Within the code you have written, is it possible to move the attribute ID "outside" of the grouped data? As in:
{5}{
'Circle' => 0,
'Triangle' => 0,
'Rectangle' => 0,
'Square' => 0
},
{6} {
'Circle' => 0,
'Triangle' => 0,
'Rectangle' => 0,
'Square' => 0
},
{7} {
'Circle' => 4,
'Triangle' => 4,
'Rectangle' => 0,
'Square' => 4
},
The above may answer your question about the attribute ID's being defined.

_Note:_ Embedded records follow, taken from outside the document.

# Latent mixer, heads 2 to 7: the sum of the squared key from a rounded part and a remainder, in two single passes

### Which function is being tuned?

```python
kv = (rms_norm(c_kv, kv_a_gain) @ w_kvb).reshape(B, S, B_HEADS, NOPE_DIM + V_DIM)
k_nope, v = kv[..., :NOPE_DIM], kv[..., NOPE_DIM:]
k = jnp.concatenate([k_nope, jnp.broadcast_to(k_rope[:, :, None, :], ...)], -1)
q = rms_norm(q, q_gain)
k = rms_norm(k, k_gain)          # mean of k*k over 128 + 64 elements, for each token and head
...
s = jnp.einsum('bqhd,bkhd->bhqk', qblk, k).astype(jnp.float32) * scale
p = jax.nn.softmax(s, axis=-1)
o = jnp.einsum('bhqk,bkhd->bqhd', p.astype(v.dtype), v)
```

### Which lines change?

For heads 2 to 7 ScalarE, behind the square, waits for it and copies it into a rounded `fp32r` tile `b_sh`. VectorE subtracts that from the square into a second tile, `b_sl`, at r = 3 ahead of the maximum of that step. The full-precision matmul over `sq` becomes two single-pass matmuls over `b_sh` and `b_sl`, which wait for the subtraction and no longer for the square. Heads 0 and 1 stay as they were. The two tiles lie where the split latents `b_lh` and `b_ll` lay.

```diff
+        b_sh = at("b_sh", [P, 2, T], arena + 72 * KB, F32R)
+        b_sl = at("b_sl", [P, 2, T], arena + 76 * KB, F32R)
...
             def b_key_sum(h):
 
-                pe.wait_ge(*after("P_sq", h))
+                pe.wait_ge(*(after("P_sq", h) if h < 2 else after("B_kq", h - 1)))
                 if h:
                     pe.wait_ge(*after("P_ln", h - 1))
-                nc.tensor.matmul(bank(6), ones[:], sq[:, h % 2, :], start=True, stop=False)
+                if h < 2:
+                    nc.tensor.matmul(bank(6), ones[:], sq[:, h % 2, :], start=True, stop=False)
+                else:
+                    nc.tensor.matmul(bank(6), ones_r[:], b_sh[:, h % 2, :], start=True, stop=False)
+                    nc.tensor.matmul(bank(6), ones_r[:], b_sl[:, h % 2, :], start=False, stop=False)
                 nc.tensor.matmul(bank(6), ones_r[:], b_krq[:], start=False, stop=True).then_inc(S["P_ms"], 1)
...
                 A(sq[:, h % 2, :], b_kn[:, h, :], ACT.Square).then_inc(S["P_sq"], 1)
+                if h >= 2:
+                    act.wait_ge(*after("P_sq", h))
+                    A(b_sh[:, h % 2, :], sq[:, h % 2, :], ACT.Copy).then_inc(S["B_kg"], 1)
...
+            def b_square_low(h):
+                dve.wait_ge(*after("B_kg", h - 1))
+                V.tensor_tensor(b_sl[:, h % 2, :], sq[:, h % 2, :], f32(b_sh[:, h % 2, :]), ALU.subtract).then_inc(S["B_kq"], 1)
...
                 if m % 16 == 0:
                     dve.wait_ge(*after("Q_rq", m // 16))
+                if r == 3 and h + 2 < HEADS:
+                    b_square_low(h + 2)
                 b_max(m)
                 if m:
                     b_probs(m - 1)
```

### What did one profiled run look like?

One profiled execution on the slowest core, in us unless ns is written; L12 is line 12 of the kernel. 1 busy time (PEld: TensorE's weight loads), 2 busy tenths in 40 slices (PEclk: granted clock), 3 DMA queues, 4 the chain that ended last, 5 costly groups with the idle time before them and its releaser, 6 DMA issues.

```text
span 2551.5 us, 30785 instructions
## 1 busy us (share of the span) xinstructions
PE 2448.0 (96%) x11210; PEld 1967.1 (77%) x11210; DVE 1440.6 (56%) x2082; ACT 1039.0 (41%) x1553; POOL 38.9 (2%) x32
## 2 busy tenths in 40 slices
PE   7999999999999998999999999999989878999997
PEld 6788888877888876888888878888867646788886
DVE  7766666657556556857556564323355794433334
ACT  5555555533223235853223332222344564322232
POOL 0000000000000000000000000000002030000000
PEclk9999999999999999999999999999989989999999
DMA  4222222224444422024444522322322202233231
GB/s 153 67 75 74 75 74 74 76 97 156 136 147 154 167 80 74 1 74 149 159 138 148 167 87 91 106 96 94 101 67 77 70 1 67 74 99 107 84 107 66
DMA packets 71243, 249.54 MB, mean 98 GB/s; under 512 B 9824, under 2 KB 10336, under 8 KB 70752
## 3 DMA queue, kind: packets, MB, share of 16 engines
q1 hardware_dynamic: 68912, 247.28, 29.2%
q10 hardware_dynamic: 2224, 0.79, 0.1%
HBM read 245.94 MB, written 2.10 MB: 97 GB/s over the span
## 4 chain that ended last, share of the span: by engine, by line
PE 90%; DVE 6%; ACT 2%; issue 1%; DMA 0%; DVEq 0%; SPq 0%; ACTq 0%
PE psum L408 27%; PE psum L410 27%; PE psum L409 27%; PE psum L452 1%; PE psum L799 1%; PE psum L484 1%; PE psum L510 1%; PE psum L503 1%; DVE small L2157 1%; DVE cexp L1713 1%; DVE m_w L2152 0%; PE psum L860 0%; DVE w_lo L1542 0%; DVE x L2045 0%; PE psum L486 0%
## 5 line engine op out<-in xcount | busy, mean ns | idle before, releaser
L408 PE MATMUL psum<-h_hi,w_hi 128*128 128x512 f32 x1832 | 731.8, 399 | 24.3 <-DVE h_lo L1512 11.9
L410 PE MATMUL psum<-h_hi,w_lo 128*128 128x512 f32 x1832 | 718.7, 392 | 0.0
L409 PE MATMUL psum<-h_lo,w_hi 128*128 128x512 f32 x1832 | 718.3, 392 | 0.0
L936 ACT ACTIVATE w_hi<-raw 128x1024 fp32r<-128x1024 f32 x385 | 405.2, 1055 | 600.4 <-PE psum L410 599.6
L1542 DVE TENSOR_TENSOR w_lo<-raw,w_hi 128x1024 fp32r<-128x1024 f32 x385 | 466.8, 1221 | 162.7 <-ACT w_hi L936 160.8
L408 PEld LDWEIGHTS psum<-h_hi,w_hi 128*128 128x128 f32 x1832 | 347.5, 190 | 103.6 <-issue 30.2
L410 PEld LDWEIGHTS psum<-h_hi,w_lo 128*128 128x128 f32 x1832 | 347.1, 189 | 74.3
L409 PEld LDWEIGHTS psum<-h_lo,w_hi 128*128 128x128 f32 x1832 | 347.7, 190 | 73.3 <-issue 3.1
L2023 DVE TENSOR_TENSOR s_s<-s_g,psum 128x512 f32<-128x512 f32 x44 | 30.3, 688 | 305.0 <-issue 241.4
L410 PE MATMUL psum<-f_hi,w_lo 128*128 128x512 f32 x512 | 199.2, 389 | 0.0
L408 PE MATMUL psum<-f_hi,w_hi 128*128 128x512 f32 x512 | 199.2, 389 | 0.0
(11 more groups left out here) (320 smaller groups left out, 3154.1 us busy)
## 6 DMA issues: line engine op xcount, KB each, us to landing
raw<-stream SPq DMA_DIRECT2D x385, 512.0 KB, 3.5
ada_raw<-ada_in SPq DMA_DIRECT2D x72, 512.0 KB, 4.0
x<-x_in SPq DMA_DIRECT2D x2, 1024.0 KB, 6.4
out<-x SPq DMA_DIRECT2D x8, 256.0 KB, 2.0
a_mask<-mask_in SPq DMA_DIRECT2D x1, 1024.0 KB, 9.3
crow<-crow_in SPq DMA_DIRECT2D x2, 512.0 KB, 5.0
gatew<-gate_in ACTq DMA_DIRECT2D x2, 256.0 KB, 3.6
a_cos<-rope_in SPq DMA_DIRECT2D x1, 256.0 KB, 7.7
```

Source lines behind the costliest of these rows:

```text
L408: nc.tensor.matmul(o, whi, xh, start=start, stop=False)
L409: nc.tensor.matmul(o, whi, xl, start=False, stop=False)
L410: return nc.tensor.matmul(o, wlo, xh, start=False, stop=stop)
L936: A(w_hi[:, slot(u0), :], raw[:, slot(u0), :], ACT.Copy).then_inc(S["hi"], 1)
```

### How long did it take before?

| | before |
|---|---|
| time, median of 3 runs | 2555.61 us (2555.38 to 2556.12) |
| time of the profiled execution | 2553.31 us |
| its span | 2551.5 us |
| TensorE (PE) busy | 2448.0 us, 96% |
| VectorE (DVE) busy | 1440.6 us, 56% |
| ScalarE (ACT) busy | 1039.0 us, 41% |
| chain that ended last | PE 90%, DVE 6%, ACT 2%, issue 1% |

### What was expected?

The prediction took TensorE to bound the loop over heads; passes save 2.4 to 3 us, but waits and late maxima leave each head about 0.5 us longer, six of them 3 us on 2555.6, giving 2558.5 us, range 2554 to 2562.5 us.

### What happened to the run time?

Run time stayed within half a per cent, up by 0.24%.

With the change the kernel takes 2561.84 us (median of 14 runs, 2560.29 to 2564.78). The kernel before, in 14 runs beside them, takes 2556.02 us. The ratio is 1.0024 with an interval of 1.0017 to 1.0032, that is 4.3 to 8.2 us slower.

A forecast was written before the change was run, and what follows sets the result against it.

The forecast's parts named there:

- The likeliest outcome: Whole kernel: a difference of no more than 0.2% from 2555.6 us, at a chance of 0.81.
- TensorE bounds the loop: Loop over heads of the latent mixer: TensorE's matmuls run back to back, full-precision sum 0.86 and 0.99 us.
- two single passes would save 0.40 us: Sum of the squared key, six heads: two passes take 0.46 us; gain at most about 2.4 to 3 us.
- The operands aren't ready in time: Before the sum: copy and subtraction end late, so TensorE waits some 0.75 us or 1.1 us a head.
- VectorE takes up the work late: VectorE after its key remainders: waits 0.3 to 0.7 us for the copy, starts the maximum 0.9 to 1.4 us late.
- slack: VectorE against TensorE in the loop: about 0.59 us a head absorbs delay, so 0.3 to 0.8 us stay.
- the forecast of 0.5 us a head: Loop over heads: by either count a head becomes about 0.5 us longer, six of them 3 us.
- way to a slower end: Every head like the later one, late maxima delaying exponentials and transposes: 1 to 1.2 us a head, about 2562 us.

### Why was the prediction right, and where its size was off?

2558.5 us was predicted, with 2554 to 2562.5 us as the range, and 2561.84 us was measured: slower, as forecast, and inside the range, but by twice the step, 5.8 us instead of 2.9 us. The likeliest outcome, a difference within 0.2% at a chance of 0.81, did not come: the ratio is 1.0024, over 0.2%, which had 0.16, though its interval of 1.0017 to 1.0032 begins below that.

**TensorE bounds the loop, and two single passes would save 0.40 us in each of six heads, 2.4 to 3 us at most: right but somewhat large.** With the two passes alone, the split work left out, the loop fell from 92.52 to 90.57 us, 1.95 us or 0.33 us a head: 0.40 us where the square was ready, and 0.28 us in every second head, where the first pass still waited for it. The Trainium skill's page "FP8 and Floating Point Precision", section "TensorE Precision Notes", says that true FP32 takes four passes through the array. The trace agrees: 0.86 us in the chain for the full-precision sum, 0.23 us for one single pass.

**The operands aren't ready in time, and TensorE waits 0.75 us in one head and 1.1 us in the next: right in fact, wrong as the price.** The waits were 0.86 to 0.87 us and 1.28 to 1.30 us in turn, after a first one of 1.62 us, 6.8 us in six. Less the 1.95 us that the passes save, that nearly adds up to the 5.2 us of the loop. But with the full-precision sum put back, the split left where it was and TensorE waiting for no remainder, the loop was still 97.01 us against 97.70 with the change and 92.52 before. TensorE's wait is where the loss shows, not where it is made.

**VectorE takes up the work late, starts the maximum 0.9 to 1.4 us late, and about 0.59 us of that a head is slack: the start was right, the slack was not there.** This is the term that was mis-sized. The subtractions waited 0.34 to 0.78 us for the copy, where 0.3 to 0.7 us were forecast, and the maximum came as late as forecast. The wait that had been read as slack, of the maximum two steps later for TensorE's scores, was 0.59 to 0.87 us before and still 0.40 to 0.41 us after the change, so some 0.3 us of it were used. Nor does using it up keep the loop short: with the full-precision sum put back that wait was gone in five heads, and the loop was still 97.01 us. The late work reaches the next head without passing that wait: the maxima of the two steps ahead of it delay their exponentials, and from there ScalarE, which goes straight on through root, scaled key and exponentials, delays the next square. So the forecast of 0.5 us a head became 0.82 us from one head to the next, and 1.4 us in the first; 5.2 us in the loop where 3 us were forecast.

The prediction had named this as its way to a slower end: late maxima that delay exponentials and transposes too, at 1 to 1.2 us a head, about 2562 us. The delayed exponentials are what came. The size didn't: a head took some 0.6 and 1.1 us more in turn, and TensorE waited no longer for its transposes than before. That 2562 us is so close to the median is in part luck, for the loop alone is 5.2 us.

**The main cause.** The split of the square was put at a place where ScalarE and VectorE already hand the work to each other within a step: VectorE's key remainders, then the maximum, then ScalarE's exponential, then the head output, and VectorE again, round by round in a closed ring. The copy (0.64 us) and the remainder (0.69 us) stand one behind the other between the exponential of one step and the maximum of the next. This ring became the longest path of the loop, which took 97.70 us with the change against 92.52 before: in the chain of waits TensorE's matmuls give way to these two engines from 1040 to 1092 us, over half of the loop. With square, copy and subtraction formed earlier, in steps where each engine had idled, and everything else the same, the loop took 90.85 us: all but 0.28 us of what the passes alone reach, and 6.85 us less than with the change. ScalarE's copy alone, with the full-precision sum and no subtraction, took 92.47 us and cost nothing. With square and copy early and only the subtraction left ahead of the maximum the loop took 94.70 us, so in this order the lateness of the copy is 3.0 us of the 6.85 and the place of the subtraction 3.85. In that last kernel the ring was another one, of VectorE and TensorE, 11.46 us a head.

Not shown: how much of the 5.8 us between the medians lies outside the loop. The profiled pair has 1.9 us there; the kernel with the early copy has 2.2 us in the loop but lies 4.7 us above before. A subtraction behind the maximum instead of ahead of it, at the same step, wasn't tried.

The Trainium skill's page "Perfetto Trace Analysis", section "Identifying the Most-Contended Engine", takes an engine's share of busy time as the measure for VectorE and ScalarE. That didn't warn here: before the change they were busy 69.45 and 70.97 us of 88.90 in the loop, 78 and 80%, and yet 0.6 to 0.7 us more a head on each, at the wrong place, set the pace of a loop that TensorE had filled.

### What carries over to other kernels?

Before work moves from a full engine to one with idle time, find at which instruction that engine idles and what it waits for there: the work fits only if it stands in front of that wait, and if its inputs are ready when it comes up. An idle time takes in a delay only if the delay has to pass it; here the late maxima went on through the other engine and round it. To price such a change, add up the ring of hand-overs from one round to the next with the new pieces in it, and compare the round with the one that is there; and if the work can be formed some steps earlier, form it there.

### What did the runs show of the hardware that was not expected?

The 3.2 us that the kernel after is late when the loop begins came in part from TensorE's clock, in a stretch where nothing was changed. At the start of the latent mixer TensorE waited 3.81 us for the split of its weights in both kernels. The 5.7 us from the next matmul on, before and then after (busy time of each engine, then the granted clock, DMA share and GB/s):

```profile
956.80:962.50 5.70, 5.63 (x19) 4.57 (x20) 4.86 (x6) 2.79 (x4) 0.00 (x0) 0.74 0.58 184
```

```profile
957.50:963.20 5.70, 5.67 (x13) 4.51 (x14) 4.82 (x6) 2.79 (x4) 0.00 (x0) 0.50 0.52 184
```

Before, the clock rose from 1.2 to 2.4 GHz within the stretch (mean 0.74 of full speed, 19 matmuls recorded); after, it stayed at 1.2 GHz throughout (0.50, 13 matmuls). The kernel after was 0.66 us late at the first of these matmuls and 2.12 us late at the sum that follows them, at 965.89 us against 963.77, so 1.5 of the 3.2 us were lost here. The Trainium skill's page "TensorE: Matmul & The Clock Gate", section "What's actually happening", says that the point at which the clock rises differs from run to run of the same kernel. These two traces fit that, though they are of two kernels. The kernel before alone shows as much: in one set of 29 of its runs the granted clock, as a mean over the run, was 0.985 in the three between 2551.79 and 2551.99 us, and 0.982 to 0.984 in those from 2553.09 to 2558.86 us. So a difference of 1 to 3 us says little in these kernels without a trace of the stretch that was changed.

The numbers in the left column of the attribute demo dataset (1-30) are identifiers for that attribute. They could be names, or serial numbers...etc. But they are how I identify that attribute so I can look at it later. At the end of this, I actually need a list of the attributes that pass a True/False statement based on a series of percentages.

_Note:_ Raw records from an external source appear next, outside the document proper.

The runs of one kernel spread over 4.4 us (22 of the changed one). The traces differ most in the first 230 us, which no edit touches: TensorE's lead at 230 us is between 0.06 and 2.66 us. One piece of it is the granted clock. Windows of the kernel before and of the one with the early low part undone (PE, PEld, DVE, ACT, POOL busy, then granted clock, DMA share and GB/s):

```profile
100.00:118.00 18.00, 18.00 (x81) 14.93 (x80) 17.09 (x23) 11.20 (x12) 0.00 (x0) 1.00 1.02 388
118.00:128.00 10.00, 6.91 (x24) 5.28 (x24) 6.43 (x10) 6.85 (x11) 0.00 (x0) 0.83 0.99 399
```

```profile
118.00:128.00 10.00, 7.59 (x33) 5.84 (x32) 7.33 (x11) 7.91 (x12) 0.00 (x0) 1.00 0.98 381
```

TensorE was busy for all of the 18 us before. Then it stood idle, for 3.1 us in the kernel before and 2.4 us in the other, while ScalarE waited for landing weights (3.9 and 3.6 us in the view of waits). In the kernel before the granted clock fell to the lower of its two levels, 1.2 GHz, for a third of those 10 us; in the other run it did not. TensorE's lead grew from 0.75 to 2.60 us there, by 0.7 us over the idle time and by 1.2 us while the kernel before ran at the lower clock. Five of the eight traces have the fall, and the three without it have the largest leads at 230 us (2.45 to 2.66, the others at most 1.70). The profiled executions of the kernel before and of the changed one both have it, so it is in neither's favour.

This is where the grouping comes in. Your script groups the datasets by their category by shifting the category in place of the file name. Which works great, as I am not so concerned with carrying the file name forward. So the categories in this case are "Square" "Circle" Rectangle" "Triangle." What I would need to do then is look at each attribute...So for attribute 7 in the code block above. I would have a series of True/False statements that asked for each category: "Does this attribute occur in Circle more than 50% of the time, and less than 10% of the time in Triangle, Rectangle, and Square?" Then I would have another statement asking the same question about that attribute for the next category. "Does this attribute occur in Square more than 50% of the time, and less than 10% of the time in Triangle, Rectangle, and Circle?" And so on and so forth for each unique category identified in the Attributes_ID file.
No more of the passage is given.